Despite the imminent judgment of the full court, the City persisted with its appeal "on the basis that the court a quo did not apply the correct test in finding the requirements for interim interdictory relief had been met", the SCA judgment said.

The SCA relied on precedent that an order is appealable if the decision is final in effect, and not susceptible to alteration by a court of first instance. The court found that the interim orders were not final and that they would be reconsidered by the full court hearing the counter spoliation matter.

The only issues excluded from the determination of the court was the question of the return of the building materials seized by the Anti-Land Invasion Unit, the compensation of R2 000 in lieu of loss of personal belongings, and the question of costs.

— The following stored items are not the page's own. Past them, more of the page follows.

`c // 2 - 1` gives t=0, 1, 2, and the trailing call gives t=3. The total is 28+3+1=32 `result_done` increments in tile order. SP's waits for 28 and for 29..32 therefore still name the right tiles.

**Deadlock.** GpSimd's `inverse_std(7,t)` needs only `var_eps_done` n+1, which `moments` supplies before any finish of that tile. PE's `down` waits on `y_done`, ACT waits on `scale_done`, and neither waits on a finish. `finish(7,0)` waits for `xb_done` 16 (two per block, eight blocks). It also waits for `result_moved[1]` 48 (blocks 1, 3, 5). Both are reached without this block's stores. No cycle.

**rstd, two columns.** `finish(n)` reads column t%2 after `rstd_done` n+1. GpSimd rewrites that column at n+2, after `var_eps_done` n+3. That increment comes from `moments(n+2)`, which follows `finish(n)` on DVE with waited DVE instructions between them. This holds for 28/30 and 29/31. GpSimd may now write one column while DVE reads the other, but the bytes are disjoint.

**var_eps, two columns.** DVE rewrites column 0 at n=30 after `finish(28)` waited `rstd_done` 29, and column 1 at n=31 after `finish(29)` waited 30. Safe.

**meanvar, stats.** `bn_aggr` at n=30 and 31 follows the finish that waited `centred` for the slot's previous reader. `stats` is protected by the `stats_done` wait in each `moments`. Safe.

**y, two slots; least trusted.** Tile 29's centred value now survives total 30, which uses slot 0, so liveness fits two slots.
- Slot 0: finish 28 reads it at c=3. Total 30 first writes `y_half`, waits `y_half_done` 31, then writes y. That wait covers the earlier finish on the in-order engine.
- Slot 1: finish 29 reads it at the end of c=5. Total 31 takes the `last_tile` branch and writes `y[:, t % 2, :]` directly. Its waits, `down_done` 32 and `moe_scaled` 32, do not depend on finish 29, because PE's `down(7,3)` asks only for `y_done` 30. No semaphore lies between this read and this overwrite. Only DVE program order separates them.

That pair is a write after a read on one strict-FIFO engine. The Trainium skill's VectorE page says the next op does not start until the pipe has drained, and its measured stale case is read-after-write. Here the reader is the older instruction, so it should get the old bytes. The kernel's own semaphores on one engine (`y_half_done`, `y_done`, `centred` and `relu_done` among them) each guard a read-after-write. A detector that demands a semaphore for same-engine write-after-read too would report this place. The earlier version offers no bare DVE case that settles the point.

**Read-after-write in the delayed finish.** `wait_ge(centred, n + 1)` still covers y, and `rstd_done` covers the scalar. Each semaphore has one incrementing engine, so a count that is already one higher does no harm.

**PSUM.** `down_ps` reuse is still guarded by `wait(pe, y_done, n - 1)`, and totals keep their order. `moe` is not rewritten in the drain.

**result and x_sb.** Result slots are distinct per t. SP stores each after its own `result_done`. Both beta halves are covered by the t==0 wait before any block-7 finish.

The SCA found that the City was "not precluded from evicting persons, but merely prohibited from doing so without judicial supervision", and that the orders were not final in effect.

The only part of the appeal that was upheld was regarding the compensation.

The court found that the relief sought was of a final nature and should not have been awarded in the interim. It also found there was insufficient detail on the papers as to the nature of the items taken and from whom they had been taken.

In response to the court's decision, the City of Cape Town said: "The City notes the judgment from the Supreme Court of Appeal on the interim order that was granted in the Western Cape High Court and is currently studying it."